▶ SOURCE MATERIAL

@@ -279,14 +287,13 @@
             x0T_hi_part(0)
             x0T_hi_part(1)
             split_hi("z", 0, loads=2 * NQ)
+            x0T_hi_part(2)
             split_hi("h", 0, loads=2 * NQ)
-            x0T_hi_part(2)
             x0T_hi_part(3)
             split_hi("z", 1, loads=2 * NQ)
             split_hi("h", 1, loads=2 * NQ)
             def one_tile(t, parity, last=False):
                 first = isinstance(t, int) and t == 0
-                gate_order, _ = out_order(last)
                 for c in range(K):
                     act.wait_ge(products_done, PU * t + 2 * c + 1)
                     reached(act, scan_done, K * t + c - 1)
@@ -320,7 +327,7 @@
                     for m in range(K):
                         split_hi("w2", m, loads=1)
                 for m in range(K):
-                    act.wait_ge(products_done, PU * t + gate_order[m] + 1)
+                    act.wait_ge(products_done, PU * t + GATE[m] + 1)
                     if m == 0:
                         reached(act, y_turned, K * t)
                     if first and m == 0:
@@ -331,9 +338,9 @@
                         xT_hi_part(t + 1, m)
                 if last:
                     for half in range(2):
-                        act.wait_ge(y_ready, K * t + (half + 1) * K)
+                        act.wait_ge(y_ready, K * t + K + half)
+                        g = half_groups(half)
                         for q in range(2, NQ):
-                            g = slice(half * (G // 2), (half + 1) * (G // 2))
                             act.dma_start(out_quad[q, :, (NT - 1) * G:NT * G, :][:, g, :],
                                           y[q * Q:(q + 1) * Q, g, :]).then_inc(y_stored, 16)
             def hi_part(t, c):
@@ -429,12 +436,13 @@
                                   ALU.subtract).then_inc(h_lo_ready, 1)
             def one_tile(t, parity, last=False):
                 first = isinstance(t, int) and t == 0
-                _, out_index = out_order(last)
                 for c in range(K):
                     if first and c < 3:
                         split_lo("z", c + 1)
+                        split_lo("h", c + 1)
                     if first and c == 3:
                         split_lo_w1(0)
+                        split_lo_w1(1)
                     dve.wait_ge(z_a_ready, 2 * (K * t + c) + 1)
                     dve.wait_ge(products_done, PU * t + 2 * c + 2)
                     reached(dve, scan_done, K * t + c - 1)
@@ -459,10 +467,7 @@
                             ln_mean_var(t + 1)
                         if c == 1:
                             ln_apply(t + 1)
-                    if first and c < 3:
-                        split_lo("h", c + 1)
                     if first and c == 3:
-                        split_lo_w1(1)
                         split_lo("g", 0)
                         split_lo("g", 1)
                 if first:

==

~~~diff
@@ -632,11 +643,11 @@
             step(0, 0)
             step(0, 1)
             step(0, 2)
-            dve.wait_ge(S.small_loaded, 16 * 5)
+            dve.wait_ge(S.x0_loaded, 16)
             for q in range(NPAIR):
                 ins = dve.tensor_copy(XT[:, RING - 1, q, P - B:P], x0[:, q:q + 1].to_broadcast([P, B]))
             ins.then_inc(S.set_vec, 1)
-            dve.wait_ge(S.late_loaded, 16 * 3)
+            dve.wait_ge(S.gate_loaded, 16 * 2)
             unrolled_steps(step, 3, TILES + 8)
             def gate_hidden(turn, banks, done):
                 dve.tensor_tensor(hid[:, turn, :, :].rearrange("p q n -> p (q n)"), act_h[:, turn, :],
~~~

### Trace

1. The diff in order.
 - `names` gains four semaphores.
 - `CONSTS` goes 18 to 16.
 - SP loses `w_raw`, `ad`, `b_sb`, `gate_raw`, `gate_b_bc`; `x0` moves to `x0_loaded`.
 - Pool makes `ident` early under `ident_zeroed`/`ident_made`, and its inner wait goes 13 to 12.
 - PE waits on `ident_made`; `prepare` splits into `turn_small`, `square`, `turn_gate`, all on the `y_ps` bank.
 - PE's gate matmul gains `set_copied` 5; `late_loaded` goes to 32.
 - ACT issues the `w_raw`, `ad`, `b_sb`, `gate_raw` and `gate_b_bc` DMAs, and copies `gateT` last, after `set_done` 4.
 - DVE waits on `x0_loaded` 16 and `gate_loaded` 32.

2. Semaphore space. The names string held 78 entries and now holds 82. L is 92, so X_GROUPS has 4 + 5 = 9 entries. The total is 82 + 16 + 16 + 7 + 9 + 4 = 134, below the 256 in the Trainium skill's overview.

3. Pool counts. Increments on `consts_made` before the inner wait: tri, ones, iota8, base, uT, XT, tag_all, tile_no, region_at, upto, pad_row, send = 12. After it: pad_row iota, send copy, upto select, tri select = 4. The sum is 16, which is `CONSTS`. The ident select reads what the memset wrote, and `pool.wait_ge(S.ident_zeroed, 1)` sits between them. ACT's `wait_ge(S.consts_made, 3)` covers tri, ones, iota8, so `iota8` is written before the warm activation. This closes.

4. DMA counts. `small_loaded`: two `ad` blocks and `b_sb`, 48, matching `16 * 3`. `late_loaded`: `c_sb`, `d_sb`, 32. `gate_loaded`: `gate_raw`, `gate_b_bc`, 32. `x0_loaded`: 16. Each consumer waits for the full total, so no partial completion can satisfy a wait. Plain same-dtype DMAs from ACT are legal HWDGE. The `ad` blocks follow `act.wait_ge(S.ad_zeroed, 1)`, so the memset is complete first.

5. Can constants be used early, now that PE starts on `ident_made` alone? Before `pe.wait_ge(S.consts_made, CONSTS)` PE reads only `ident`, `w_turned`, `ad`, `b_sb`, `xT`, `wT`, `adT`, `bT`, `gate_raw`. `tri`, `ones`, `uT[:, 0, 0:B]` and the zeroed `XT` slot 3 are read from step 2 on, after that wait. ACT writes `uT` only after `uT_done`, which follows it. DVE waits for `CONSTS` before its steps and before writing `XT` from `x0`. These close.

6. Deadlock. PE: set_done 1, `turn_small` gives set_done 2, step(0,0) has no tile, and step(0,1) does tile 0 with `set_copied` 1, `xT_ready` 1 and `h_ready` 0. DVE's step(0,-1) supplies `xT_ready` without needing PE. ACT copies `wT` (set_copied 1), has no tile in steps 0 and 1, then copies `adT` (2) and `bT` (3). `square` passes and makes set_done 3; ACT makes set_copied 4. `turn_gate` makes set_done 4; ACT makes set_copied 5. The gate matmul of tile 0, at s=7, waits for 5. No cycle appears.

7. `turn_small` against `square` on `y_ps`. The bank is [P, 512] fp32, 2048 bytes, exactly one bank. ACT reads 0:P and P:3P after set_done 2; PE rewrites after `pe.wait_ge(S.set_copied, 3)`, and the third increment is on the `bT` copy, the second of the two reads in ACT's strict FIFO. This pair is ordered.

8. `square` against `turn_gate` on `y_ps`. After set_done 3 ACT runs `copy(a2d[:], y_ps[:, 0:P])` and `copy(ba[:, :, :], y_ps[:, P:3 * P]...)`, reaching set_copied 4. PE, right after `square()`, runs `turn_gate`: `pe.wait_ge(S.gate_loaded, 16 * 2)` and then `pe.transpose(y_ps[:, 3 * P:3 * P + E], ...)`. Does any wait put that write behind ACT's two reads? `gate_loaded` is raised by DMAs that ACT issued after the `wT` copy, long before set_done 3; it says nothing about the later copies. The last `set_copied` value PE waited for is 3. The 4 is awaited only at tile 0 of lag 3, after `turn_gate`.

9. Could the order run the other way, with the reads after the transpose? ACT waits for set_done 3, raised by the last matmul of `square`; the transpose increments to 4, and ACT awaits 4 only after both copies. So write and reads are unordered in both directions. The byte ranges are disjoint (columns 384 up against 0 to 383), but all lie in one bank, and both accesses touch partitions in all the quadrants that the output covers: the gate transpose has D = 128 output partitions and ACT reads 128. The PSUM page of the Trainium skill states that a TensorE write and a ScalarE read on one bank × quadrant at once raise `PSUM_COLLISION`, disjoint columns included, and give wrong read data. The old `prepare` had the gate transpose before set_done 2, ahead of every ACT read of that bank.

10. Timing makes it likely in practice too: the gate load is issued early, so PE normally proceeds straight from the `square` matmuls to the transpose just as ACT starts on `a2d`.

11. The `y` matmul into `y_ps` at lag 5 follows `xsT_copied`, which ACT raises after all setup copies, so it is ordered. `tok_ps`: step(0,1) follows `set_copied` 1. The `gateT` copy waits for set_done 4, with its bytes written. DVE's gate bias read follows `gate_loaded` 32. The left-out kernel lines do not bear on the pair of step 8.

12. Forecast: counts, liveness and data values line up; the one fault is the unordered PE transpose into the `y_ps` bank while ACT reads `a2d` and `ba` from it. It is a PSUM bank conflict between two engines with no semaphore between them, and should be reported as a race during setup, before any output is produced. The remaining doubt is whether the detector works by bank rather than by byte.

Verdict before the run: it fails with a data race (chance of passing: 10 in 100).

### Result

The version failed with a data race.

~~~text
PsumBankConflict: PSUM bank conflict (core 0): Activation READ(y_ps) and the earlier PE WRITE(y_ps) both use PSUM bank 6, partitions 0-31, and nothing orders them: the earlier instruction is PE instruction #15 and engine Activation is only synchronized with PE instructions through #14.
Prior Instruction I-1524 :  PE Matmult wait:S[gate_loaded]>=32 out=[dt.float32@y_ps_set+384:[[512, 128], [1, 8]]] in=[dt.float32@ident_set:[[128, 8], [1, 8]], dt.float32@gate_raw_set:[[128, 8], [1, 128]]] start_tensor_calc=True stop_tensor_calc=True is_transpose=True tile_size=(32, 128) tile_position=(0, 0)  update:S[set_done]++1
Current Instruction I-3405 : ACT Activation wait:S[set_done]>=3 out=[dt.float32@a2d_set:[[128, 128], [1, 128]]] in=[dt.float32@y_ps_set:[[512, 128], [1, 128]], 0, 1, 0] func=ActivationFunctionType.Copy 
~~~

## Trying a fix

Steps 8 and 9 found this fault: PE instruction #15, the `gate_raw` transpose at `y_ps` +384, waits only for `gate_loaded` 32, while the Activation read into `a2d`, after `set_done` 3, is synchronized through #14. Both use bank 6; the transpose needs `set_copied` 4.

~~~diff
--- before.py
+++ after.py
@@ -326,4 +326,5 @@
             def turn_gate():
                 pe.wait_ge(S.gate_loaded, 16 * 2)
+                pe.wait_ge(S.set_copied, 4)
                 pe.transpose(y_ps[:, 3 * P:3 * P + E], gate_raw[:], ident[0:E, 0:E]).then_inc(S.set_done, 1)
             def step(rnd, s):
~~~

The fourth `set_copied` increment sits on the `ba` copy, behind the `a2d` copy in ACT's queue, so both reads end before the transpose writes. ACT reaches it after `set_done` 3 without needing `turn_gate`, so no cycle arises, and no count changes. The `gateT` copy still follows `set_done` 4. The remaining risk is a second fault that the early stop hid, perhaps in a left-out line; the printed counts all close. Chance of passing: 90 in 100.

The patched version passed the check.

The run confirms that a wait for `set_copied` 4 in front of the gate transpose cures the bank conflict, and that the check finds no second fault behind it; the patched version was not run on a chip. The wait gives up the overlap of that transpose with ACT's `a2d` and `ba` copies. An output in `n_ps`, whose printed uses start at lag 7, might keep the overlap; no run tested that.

▶ TASK TO COMPLETE
Return the span of lines in the data above that opens at the line with "The version failed with a data race." and closes at the line with "Current Instruction I-3405", exactly, ends included, nothing else.

▶ EXERCISE RESULT
The version failed with a data race.

~~~text
PsumBankConflict: PSUM bank conflict (core 0): Activation READ(y_ps) and the earlier PE WRITE(y_ps) both use PSUM bank 6, partitions 0-31, and nothing orders them: the earlier instruction is PE instruction #15 and engine Activation is only synchronized with PE instructions through #14.
Prior Instruction I-1524 :  PE Matmult wait:S[gate_loaded]>=32 out=[dt.float32@y_ps_set+384:[[512, 128], [1, 8]]] in=[dt.float32@ident_set:[[128, 8], [1, 8]], dt.float32@gate_raw_set:[[128, 8], [1, 128]]] start_tensor_calc=True stop_tensor_calc=True is_transpose=True tile_size=(32, 128) tile_position=(0, 0)  update:S[set_done]++1
Current Instruction I-3405 : ACT Activation wait:S[set_done]>=3 out=[dt.float32@a2d_set:[[128, 128], [1, 128]]] in=[dt.float32@y_ps_set:[[512, 128], [1, 128]], 0, 1, 0] func=ActivationFunctionType.Copy 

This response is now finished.